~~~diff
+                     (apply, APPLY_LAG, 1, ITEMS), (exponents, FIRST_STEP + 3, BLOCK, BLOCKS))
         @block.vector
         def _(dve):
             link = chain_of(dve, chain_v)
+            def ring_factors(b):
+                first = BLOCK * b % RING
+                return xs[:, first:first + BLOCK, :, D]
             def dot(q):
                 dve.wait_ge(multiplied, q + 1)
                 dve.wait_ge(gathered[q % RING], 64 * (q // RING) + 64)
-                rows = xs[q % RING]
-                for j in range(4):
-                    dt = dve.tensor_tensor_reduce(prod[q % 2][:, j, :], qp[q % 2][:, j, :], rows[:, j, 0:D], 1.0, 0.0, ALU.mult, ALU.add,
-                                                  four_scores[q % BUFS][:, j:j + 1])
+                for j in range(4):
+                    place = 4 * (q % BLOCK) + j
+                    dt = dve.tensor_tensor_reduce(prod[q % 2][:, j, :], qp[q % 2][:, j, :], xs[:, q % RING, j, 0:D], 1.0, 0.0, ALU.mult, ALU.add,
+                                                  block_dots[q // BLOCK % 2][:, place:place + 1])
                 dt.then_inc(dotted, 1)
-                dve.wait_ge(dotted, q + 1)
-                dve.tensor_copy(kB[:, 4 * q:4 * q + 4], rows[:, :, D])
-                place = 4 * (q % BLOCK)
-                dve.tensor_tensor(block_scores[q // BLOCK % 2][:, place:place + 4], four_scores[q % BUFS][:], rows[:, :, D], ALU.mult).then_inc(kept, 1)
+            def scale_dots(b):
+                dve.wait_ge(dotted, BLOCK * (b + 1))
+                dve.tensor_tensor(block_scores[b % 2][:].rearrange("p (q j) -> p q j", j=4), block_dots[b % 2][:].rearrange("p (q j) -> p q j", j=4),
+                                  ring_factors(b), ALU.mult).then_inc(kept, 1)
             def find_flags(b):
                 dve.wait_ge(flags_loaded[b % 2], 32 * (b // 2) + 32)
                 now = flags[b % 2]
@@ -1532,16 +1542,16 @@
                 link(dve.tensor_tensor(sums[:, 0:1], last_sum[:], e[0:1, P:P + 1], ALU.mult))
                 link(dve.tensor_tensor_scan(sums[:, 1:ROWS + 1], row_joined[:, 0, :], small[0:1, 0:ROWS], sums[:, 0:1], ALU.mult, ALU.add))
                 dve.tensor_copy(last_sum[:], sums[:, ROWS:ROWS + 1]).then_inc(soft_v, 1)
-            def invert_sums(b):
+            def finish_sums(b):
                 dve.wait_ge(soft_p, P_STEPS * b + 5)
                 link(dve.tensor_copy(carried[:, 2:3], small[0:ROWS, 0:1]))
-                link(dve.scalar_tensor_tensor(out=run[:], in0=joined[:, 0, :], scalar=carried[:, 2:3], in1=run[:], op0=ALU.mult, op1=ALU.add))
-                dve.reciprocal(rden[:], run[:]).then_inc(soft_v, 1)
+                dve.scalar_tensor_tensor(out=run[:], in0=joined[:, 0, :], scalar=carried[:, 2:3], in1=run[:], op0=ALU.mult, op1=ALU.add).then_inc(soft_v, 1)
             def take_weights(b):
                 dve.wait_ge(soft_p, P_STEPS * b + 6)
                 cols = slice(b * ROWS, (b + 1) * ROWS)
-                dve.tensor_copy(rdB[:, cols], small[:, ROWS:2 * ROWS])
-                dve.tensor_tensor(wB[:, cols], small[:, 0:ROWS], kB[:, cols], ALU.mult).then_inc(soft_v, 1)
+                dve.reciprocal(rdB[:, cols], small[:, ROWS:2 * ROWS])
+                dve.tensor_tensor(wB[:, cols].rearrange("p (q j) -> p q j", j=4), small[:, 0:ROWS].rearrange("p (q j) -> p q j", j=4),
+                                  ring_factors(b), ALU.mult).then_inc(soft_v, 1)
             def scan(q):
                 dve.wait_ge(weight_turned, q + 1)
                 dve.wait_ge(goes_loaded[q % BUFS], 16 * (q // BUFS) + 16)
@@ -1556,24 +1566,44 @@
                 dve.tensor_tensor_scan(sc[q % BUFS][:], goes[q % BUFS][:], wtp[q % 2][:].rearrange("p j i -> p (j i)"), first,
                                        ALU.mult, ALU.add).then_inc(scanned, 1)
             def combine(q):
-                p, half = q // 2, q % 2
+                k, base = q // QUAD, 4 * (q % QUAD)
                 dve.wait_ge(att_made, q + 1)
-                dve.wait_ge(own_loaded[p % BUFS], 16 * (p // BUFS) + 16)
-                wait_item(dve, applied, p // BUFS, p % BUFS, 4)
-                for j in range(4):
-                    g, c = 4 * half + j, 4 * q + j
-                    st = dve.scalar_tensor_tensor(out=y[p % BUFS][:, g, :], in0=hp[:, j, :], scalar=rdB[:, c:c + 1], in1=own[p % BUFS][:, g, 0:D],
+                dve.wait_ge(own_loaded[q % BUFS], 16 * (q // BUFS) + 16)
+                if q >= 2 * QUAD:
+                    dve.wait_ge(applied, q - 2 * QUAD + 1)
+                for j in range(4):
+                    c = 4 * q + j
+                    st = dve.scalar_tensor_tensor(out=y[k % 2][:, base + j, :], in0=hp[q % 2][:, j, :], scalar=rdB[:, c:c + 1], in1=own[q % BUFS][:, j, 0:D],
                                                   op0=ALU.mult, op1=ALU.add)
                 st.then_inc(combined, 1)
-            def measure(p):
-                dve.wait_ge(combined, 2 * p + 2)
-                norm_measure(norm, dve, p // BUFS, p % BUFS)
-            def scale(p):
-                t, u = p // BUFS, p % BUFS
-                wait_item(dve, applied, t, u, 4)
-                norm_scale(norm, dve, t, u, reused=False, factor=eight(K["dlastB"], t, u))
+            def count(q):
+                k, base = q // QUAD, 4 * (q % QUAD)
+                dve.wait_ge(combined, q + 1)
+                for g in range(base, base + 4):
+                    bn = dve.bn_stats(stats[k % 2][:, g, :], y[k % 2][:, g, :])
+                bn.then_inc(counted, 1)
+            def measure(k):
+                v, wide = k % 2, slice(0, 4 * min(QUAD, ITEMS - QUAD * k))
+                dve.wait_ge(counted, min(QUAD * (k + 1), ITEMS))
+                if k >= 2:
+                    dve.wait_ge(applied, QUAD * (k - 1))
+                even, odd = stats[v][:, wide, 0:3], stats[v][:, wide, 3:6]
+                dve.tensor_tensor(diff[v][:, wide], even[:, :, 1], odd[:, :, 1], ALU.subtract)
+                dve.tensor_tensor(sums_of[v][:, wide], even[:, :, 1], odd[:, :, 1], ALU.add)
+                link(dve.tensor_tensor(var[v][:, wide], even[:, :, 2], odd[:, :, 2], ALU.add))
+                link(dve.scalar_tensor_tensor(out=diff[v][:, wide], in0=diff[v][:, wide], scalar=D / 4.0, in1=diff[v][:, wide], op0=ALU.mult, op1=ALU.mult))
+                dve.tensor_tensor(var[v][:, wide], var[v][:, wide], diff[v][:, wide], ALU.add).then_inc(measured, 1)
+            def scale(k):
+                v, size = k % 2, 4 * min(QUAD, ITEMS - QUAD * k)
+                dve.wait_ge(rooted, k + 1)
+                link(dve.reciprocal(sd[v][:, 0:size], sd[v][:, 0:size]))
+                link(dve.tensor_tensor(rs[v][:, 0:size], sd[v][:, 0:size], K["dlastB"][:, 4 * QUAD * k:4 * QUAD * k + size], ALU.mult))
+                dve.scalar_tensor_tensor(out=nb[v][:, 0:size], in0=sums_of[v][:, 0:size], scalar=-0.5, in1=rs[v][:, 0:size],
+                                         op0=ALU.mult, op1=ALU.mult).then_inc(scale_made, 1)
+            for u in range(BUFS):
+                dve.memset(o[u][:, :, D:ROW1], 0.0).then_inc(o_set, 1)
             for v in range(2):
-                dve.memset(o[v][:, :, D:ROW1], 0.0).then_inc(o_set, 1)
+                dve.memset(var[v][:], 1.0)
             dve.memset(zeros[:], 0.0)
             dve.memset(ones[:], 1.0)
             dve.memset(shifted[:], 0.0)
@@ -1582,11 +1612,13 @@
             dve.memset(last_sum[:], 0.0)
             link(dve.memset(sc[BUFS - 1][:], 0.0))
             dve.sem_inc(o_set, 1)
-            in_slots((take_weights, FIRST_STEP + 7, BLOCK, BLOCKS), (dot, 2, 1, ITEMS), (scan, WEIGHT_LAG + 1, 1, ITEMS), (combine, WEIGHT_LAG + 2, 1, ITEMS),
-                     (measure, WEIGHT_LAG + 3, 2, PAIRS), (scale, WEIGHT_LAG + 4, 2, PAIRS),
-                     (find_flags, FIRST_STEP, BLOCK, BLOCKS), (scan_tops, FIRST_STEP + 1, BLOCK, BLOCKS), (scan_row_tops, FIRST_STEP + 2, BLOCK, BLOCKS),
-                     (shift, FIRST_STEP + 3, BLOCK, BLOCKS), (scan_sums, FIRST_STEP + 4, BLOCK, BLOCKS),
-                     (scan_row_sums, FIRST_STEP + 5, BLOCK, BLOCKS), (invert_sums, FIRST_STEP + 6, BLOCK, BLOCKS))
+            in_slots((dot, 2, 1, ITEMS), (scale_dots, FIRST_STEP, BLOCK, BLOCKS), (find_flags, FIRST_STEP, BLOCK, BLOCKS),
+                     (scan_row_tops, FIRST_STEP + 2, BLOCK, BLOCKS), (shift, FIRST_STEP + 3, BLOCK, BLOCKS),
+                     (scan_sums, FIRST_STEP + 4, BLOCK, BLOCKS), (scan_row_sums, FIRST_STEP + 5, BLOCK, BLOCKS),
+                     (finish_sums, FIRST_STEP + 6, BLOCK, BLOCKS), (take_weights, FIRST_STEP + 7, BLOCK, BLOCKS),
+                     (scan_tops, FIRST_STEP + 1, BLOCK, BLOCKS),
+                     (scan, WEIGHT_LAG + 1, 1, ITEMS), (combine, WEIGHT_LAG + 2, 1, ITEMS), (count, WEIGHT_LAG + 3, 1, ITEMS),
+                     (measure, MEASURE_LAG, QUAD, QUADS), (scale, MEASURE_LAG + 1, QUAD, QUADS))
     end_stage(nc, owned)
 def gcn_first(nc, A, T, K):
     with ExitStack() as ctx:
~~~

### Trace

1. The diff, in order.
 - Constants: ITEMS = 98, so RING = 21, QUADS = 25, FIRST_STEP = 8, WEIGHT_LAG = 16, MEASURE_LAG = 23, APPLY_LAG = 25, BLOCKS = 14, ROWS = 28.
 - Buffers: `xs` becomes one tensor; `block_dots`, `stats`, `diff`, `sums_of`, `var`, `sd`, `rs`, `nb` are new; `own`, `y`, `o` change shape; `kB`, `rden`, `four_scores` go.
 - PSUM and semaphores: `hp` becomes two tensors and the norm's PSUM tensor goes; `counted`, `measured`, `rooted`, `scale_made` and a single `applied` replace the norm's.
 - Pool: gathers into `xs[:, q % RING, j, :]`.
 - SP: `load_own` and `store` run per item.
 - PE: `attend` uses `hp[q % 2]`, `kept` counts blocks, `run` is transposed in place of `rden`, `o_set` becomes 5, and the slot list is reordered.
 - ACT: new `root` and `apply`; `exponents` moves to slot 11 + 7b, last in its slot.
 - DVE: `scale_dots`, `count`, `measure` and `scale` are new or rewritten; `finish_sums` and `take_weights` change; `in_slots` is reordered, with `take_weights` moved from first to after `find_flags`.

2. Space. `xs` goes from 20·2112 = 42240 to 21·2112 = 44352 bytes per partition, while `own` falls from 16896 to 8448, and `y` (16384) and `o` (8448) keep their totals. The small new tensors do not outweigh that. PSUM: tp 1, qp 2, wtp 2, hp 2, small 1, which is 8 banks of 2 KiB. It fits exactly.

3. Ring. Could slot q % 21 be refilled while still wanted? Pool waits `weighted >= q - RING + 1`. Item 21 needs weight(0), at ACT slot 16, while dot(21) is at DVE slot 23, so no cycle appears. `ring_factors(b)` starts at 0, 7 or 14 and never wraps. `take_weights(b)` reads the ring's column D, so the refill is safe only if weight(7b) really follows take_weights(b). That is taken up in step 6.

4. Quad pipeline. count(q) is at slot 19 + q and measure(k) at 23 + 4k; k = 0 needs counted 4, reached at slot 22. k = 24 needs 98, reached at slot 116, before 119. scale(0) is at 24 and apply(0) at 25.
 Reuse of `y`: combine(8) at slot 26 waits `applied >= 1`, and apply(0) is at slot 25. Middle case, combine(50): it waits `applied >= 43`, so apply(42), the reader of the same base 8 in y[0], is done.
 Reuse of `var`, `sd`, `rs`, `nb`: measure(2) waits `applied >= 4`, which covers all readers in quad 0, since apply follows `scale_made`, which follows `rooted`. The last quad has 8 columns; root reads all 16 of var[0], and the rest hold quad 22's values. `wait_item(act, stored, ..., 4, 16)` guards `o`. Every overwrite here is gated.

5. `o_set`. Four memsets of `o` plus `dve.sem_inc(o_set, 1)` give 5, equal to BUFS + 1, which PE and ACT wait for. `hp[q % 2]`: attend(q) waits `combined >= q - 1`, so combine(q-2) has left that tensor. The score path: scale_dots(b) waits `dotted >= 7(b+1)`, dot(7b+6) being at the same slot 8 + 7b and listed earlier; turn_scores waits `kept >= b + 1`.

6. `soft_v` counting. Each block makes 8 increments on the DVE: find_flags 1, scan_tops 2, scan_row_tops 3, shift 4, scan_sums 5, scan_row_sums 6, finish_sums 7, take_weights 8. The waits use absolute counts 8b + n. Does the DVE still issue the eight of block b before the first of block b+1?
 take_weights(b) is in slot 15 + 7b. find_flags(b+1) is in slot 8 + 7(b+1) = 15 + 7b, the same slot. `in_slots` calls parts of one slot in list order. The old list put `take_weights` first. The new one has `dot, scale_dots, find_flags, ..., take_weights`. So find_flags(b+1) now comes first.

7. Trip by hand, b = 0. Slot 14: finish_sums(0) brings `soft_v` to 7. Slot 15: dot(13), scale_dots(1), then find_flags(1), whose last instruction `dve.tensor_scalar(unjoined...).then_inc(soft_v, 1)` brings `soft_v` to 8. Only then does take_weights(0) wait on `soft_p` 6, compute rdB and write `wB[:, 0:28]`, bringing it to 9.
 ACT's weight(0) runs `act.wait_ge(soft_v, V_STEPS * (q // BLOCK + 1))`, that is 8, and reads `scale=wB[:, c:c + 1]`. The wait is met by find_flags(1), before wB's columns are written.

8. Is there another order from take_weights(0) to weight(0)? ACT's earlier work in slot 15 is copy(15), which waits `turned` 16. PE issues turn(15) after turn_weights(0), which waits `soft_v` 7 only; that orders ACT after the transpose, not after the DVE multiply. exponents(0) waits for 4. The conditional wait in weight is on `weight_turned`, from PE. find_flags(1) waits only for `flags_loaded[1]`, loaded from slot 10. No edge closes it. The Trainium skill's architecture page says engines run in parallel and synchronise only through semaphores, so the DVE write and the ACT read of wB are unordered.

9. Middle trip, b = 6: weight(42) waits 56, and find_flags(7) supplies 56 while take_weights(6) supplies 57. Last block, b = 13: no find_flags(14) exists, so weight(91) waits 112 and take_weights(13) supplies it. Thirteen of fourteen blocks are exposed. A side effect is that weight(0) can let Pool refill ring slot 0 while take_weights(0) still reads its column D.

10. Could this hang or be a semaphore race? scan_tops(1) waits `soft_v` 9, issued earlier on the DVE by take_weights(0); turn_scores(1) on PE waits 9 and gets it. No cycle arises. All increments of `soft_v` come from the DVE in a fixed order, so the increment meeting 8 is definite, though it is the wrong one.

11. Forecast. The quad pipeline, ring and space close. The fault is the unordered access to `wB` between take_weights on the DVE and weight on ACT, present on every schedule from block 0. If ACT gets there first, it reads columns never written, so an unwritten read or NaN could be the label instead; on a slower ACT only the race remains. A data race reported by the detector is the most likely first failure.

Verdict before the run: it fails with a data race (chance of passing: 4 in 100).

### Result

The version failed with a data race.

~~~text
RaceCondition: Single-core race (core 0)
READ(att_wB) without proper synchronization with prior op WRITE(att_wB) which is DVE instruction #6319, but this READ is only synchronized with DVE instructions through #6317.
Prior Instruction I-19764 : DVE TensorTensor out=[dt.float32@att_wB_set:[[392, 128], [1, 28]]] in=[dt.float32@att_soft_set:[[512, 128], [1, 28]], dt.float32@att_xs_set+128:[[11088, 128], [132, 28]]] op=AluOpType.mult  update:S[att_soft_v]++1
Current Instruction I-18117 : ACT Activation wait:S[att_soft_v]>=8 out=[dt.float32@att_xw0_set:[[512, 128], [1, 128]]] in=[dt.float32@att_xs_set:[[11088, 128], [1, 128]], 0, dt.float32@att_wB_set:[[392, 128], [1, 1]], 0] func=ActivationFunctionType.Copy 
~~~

########################################

▸ **TASK DETAILS**
Look back at the data above. Transcribe exactly the lines starting at the line that contains "take_weights(b) is in" and ending at the line that contains "7. Trip by hand, b".

▸ **WRITTEN REPLY**
 take_weights(b) is in slot 15 + 7b. find_flags(b+1) is in slot 8 + 7(b+1) = 15 + 7b, the same slot. `in_slots` calls parts of one slot in list order. The old list put `take_weights` first. The new one has `dot, scale_dots, find_flags, ..., take_weights`. So find_flags(b+1) now comes first.

7. Trip by hand, b = 0. Slot 14: finish_sums(0) brings `soft_v` to 7. Slot 15: dot(13), scale_dots(1), then find_flags(1), whose last instruction `dve.tensor_scalar(unjoined...).then_inc(soft_v, 1)` brings `soft_v` to 8. Only then does take_weights(0) wait on `soft_p` 6, compute rdB and write `wB[:, 0:28]`, bringing it to 9.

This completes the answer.